This week the Seattle Rep (with the Seattle Children’s Theatre) will host the world premiere of Fancy Dancer by the Indigenous playwright Larissa FastHorse. The autobiographical play tells the story of young, half-Lakota, half-white Lara, who yearns to be a ballet dancer after seeing famous Indigenous ballerina, Maria Tallchief.
While FastHorse wrote the part for another to portray, she’s getting an opportunity here to perform it herself, allowing her to confirm that the production is as complete as she had hoped. She’s also “sharing” the role with Burgandi Trejo Phoenix (of Yaqui/Yoeme heritage). Phoenix is not an understudy, FastHorse explained: “Since this production is shared between the Rep and SCT, there are 10 shows a week, and one person couldn’t possibly perform that much.” So FastHorse also gets a chance to see how another actor can portray her life in the way she wishes.
This is an all-ages story. FastHorse said while it started as a children’s tale, it’s “aged up.” “You can bring the whole family,” she said. “I love multigenerational theater where the whole family can share the experience together.”
Dancer to writer
Regarding her career as a dancer, FastHorse noted that she performed “all the things” at that time, like snowflakes and flowers in Balanchine-style choreography, moving later to more prominent roles and “guesting” with a duet partner at various smaller companies. Injuries inevitably led to ending her short but intense career as a hardworking dancer.
“Leaving ballet was devastating,” she said. “You’re so young, and, in ballet, I was old (29-30). You focus everything on dance since you were a kid. It’s your entire identity. Thankfully, there was an organization to help dancers get ready for the transition.
“I tell a lot of that story of becoming a ballerina in this new play. I don’t want to give it away. Dance informs who I am as a playwright. I often have to fight for movement-based scenes in my plays with producers because they don’t understand what they are.

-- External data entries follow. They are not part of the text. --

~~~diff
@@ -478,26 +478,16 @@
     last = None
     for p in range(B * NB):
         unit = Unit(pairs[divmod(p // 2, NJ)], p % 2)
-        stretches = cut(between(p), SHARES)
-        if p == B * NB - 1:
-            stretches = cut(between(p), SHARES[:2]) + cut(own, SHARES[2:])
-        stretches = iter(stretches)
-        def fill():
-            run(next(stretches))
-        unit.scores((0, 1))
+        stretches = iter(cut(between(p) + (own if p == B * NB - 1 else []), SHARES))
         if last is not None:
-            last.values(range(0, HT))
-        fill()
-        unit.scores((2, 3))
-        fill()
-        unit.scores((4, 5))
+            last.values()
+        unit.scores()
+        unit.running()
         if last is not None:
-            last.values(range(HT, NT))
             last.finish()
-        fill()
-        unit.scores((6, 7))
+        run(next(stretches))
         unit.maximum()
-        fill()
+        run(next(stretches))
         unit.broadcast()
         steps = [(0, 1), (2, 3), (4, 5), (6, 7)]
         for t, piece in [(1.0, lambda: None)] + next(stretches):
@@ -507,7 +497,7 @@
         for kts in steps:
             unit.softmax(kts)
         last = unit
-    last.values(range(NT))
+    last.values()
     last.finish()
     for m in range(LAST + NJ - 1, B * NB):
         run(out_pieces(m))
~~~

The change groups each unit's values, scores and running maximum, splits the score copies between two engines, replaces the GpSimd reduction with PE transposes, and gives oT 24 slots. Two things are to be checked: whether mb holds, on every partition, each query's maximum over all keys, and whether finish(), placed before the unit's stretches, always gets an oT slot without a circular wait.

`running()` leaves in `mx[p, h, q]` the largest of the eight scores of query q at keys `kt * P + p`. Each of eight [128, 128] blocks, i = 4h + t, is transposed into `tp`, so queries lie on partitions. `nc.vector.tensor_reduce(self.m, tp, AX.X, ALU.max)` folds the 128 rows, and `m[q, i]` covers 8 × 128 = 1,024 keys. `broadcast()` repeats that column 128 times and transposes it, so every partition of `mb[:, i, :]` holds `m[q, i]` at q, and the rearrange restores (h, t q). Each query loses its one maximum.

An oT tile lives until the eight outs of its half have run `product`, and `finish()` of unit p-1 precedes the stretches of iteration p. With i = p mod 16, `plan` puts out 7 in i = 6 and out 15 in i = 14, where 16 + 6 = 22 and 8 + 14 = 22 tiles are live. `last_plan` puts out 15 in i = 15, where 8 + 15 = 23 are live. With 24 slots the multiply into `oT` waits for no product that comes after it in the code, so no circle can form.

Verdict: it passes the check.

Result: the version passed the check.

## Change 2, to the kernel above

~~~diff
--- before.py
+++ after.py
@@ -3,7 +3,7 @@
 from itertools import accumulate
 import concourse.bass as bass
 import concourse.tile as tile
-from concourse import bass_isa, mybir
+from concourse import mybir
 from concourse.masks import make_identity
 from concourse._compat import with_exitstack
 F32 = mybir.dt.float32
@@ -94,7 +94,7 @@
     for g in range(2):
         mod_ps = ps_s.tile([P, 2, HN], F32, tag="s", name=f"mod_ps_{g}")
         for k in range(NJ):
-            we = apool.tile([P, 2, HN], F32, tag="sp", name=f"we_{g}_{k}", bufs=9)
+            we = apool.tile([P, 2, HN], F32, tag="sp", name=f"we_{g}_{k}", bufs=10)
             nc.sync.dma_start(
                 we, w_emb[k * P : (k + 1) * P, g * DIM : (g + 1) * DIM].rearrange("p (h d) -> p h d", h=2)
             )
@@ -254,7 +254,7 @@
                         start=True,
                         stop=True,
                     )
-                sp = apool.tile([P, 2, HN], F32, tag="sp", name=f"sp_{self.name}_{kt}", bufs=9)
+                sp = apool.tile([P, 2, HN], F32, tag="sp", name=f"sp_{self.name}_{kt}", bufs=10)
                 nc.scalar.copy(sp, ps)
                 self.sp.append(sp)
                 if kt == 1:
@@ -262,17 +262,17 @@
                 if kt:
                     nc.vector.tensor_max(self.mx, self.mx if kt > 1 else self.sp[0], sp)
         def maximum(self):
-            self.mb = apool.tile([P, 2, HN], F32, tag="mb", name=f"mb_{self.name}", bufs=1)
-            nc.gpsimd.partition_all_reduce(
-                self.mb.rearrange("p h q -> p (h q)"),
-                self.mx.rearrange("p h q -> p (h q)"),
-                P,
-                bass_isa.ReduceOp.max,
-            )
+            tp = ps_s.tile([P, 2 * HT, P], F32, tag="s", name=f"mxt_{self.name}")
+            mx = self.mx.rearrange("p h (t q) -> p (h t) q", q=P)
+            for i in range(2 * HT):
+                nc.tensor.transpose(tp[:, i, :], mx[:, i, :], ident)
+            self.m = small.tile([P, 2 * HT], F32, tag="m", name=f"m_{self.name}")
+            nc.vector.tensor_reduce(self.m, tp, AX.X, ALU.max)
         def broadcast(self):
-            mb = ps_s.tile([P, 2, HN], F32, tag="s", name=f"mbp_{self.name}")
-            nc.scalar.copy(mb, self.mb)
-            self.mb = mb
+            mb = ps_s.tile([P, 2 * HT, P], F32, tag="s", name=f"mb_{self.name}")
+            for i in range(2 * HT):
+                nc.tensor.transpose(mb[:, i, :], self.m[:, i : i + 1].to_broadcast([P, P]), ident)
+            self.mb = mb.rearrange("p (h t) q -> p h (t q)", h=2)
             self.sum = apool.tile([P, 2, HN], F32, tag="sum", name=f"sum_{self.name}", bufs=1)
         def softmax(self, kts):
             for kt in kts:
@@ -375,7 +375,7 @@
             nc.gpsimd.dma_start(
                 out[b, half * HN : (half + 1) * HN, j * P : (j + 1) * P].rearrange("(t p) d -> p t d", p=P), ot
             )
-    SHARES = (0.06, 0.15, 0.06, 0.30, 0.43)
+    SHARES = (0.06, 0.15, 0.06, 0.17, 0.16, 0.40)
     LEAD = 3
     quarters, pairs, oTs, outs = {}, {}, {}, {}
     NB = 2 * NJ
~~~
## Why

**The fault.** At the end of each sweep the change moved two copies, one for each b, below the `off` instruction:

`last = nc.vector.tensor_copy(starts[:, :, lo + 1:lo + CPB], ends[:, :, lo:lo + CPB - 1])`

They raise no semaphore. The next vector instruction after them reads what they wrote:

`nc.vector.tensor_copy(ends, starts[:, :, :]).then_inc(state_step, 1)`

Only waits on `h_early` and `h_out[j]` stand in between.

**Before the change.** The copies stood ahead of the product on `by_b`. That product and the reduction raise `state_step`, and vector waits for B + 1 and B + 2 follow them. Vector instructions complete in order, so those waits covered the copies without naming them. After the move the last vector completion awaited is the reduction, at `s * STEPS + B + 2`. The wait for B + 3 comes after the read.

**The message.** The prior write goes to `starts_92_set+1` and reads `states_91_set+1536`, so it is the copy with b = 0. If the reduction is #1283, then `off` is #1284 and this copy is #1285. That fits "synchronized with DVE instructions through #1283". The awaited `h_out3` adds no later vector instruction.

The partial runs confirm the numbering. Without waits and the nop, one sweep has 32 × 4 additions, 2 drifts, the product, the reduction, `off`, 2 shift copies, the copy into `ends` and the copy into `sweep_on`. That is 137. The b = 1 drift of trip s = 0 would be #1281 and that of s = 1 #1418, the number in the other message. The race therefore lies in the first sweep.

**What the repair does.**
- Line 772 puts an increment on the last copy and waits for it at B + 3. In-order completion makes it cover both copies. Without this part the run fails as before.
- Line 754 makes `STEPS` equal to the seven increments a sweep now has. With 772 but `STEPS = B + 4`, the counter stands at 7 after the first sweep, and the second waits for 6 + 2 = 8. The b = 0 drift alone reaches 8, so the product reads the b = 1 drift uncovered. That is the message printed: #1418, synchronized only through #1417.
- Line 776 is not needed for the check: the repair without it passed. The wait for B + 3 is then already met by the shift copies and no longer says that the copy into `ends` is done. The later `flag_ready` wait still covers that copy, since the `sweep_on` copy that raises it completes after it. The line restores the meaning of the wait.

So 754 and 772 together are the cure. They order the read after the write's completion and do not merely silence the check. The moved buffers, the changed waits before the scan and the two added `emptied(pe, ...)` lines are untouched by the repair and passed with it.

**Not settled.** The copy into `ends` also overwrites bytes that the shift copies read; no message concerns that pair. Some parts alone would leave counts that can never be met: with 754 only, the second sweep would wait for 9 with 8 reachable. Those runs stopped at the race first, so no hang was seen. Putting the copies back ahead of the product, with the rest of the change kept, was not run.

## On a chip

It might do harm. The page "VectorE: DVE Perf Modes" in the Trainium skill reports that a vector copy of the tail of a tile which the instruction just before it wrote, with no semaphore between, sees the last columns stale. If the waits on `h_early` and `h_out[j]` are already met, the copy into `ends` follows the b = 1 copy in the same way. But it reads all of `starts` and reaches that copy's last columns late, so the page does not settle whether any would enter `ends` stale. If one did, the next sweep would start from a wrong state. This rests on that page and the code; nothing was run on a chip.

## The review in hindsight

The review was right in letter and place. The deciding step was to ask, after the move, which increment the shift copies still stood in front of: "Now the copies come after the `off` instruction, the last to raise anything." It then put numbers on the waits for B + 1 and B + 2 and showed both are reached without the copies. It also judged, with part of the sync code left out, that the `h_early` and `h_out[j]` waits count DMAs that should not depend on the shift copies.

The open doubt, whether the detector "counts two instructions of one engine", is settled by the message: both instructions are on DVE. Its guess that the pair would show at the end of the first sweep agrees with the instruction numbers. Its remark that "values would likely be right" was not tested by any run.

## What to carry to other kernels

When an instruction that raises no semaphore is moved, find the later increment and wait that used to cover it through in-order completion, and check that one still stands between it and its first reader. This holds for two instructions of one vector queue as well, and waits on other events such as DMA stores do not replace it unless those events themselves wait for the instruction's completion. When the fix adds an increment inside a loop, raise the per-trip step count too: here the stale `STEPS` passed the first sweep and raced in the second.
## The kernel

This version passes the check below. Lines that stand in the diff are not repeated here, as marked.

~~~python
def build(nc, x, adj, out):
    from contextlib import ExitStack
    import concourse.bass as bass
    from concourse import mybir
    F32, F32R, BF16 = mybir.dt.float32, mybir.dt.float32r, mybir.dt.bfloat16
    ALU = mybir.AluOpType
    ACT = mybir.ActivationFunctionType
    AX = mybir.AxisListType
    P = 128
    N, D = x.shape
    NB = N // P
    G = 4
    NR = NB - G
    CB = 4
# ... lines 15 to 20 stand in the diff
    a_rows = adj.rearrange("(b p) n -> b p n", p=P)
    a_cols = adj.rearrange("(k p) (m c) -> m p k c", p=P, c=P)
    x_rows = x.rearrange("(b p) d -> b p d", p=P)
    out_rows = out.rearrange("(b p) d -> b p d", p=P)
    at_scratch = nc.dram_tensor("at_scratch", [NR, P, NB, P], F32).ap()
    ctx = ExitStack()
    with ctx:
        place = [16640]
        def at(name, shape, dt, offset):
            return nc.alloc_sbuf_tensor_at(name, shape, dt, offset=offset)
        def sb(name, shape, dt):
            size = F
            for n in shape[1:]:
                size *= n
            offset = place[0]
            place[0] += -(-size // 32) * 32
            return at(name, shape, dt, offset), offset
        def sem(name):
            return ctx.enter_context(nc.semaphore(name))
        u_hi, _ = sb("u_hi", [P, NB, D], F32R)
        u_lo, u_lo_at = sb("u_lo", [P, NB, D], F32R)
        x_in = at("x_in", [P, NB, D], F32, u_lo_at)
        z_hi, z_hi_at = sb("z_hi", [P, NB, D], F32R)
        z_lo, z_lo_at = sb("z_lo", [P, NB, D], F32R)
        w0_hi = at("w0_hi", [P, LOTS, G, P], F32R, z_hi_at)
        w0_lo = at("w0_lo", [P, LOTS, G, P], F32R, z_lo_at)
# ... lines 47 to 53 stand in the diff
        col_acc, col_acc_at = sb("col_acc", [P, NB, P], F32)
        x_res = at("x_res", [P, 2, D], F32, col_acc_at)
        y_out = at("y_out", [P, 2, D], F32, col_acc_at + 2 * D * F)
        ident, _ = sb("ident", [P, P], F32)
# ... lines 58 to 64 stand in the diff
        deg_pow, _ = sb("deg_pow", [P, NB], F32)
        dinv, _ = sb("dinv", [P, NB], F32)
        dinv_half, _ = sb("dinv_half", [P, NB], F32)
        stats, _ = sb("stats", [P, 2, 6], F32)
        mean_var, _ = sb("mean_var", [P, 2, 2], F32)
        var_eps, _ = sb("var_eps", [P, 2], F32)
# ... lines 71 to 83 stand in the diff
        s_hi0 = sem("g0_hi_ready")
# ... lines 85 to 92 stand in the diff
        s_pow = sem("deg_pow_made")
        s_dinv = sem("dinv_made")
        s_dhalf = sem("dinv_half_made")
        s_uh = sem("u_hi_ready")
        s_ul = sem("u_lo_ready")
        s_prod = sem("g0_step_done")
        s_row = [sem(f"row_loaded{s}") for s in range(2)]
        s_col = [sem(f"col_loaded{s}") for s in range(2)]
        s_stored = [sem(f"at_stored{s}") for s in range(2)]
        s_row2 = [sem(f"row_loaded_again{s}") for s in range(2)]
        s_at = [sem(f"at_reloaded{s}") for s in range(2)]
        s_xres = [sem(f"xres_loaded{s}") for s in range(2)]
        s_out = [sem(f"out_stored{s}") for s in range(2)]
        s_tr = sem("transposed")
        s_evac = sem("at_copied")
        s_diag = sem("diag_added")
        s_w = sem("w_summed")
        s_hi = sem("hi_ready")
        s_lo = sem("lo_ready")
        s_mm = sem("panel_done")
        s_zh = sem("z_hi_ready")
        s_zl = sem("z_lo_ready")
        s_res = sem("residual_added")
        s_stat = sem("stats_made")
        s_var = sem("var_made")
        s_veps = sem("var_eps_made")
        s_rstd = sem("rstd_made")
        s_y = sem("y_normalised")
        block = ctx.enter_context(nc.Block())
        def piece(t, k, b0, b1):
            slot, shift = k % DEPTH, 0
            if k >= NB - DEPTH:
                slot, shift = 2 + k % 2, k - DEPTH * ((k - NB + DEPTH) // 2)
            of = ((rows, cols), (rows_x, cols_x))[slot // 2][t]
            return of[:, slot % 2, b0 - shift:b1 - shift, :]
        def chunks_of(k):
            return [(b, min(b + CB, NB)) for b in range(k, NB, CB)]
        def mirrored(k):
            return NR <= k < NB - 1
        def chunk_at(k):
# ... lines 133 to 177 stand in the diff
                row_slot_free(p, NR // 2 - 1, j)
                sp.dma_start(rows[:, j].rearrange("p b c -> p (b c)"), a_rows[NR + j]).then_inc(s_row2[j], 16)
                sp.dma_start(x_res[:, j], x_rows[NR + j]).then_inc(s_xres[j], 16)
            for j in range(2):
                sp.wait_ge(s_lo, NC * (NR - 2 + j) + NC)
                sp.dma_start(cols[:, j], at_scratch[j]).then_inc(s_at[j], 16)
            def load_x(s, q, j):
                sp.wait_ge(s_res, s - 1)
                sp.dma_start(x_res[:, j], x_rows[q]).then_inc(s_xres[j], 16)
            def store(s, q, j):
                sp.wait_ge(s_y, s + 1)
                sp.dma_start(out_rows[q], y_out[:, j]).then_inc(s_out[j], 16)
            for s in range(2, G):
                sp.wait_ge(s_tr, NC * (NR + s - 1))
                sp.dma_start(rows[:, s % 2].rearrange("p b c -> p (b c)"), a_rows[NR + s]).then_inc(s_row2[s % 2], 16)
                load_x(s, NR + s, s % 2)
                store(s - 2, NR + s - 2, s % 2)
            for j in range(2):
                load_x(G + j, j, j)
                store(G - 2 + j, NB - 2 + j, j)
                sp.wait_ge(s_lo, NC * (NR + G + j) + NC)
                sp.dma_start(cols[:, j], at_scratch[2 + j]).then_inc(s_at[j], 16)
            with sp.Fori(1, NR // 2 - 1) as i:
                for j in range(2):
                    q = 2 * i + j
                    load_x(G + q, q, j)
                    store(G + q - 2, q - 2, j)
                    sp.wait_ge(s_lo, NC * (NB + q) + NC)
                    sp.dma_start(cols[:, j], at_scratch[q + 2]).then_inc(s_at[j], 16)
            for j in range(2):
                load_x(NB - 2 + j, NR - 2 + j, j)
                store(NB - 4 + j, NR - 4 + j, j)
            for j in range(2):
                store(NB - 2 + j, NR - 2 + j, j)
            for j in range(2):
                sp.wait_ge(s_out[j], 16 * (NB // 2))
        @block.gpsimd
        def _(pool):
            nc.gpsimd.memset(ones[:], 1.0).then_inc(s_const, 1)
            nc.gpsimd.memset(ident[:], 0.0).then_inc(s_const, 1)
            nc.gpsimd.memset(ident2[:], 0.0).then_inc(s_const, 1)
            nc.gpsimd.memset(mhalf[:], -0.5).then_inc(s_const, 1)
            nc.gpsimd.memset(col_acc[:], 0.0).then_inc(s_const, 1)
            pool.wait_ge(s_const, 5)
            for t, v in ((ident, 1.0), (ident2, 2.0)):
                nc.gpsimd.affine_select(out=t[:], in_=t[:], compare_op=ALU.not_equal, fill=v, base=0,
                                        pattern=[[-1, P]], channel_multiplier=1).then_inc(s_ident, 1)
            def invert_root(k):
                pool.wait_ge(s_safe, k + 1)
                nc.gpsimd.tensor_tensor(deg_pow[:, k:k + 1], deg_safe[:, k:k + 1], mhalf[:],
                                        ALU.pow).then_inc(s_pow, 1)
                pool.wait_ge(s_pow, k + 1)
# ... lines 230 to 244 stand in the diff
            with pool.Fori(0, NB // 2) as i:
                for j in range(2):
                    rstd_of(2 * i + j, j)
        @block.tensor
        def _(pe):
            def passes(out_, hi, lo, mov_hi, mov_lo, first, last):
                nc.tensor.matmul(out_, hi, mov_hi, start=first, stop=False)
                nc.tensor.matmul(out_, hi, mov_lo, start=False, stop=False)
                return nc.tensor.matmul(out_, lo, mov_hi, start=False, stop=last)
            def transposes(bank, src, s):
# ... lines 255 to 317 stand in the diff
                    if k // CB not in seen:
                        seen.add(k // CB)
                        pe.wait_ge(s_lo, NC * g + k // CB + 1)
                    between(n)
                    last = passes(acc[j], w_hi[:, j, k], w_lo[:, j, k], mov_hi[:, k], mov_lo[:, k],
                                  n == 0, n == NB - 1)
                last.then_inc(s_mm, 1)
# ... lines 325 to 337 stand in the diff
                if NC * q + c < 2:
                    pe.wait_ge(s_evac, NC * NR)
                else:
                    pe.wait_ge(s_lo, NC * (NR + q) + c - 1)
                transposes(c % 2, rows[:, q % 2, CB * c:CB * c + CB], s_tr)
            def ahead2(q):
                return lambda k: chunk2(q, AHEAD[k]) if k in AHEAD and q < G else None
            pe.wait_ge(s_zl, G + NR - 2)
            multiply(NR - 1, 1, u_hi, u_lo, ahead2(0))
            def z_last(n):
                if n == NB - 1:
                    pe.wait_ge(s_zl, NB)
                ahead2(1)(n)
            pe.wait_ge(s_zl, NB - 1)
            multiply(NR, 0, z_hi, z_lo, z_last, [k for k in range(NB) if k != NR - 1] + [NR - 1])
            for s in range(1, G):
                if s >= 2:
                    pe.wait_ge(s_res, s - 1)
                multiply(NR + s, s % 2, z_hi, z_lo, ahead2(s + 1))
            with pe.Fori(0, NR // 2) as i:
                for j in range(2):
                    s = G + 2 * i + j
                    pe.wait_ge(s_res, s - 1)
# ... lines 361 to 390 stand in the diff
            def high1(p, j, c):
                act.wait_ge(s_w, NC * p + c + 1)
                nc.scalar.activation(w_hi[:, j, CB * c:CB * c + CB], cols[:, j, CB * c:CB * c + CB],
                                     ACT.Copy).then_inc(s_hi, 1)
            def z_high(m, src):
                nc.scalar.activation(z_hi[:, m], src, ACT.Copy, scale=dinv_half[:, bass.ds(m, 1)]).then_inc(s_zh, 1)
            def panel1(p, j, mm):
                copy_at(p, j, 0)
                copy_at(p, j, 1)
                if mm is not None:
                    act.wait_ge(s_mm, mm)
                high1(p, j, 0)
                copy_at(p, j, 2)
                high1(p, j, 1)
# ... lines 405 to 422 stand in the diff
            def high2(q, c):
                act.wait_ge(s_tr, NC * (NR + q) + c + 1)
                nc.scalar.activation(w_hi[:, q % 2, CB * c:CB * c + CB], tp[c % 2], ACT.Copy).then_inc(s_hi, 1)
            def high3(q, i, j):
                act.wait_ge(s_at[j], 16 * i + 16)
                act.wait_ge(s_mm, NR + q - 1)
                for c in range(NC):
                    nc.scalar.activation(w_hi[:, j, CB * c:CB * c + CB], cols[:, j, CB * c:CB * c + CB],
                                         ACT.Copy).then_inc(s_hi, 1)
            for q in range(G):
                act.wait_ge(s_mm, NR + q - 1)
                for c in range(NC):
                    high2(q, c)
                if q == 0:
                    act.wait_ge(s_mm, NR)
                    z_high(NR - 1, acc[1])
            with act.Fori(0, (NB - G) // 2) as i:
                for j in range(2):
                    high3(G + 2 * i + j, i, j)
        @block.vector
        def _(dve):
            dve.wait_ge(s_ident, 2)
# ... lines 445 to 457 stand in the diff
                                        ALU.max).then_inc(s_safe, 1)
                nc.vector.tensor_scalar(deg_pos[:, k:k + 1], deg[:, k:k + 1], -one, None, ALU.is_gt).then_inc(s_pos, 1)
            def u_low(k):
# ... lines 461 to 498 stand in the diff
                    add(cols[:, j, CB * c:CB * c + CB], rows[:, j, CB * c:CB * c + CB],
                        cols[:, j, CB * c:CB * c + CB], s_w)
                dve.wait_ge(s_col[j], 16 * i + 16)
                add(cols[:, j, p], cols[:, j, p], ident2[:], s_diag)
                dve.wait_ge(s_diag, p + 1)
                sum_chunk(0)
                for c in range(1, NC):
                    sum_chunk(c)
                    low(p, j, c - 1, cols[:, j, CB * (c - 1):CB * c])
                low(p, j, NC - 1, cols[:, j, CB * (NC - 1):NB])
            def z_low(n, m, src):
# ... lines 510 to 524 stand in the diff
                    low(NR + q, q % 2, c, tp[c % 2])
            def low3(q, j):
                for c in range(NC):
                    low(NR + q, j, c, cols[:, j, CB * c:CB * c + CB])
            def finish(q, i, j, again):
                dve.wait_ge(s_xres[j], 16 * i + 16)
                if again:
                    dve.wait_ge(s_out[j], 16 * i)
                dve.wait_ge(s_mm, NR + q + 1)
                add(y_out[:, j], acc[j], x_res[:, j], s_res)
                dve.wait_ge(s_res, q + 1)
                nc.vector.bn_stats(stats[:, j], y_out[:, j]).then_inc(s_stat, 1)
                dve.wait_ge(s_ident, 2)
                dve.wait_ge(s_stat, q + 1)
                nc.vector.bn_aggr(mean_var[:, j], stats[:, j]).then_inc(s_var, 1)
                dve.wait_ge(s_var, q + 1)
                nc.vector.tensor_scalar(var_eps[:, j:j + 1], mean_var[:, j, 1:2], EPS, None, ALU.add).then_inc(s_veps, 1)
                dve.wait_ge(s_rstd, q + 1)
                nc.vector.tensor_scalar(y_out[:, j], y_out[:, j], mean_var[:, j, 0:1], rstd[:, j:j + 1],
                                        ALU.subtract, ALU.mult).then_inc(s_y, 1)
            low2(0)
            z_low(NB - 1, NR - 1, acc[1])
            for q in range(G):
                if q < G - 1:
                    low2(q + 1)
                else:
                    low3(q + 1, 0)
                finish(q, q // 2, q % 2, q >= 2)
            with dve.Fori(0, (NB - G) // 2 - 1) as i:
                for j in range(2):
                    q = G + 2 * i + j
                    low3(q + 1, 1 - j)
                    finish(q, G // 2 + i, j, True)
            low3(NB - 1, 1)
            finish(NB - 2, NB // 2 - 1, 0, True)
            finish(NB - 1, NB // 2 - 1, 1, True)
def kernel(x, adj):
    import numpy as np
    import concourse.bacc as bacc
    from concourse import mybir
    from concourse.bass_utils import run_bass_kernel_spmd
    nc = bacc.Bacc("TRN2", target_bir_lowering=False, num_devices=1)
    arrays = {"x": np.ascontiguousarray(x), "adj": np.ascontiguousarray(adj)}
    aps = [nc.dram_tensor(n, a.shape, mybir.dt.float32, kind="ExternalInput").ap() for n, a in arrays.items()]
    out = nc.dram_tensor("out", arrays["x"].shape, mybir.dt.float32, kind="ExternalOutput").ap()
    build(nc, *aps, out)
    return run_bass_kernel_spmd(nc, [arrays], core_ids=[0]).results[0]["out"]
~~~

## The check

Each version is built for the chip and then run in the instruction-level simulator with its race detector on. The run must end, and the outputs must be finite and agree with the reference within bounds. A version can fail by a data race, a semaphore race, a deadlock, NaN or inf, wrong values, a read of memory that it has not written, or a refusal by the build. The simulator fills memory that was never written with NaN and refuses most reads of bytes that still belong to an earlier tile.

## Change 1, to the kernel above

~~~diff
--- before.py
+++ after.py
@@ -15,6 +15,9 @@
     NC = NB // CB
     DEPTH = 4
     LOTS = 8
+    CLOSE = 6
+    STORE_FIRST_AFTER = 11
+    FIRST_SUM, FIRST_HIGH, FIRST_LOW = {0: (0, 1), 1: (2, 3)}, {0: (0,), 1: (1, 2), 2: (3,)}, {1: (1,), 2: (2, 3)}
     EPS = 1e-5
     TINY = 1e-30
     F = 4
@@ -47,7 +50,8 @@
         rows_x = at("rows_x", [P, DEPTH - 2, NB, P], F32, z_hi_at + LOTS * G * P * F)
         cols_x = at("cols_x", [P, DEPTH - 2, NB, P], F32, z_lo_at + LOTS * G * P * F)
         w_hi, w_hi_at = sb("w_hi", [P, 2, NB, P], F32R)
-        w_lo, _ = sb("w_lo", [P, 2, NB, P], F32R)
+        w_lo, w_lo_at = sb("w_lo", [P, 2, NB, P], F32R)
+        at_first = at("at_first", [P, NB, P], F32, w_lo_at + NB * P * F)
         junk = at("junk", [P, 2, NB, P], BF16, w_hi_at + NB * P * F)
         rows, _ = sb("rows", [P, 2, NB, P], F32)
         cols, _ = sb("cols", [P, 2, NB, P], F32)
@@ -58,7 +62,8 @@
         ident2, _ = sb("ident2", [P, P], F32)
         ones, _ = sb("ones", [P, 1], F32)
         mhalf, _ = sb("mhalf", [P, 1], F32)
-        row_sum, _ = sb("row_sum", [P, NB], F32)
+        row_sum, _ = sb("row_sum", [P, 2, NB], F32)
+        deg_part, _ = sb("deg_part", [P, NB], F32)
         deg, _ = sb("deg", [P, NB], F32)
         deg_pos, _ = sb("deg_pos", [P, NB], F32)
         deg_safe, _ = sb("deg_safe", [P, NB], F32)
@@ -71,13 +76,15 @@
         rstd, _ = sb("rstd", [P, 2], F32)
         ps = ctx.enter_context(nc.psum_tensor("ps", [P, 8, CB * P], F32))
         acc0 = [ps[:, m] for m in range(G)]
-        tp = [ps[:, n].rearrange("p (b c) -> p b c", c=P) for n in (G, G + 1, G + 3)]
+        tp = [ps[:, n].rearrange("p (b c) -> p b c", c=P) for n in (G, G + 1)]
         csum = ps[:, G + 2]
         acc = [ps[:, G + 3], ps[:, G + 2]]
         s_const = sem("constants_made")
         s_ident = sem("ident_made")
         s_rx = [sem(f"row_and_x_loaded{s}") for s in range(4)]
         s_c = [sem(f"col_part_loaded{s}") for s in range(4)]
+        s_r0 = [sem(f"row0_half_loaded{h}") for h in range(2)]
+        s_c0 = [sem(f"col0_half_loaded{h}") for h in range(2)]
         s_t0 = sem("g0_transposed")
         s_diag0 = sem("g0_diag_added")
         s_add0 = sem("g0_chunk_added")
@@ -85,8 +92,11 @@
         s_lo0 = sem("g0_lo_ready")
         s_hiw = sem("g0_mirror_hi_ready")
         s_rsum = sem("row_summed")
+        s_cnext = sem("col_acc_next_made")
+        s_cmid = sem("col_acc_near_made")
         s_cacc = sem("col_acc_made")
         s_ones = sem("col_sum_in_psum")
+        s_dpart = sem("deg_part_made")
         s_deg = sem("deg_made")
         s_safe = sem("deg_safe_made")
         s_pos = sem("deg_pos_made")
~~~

“Fortunately, in this show, choreographer Price Suddarth [a former principal dancer at Pacific Northwest Ballet] and director Chay Yew understand that beautifully. We’re not pretending you’re not seeing a woman in her fifties. It’s me looking back and dancing my feelings about those moments.”
Pathway to Broadway
FastHorse’s most well-known work (so far) is Thanksgiving Play, in which four white actors devise a play about the holiday, trying so hard to be culturally appropriate and getting it all wrong. In 2023, it made her the first known female Native American playwright produced on Broadway, at Second Stage Theater. In 2024, Peter Pan: The Broadway Musical, with a new adapted book by FastHorse, began an international tour.
First produced in Portland in 2018 by Dámaso Rodríguez, now artistic director of the Rep, Thanksgiving Play has become widely staged. Rodríguez also provided initial funding to support the writing process.
“Those plays helped raise the millions of dollars that it takes to mount a play on Broadway,” FastHorse said. “And after I stop rehearsing this play, I’ll stay in Seattle to write my next Broadway play!
“It’s been amazing to get to know the city. It’s welcoming. … I grew up dreaming of PNB as one of the premier ballet companies in the world. The other thing I love in Seattle is that the Indigenous scene is so strong, with art and events. The Rep is having other programming — pop-ups with Eighth Generation in the lobby, and events with Tidelands [Native Arts Gallery], and these were already in place. Not because I’m here. It's been really moving to me!”
Lakota attitudes
Asked if the Lakota tribe has a particular attitude about LGBTQIA+ people, FastHorse said, “It’s more simple and more complicated. People are free to be themselves, and specifically we have ‘two- spirit’ in Lakota culture, and those people are the most sacred, because they possess male and female power. After colonization, that attitude got a bit lost, but it’s been beautiful to see that respected again and [those people] seen as the leaders they should be.
“In 2023, I toured a play [Wicoun, pronounced wih-shoon] that was about … gender identity, about when humans embrace both sides, they become fully themselves, like with superpowers.”
Would FastHorse rather be known just as “a writer,” as opposed to “an Indigenous writer”?
“In the beginning,” she said, “I considered changing my last name to Hogan, my husband’s name, so it doesn’t sound Indigenous, and people could just read my writing and think of it as that. But I realized that it’s a privilege. Only a million people can call themselves Lakota, and we can tell these stories. It has given me more opportunities. It has become my mission. I write about other Indigenous people too, because they trust me to talk about these issues. I’m honored to be known as Native American playwright.”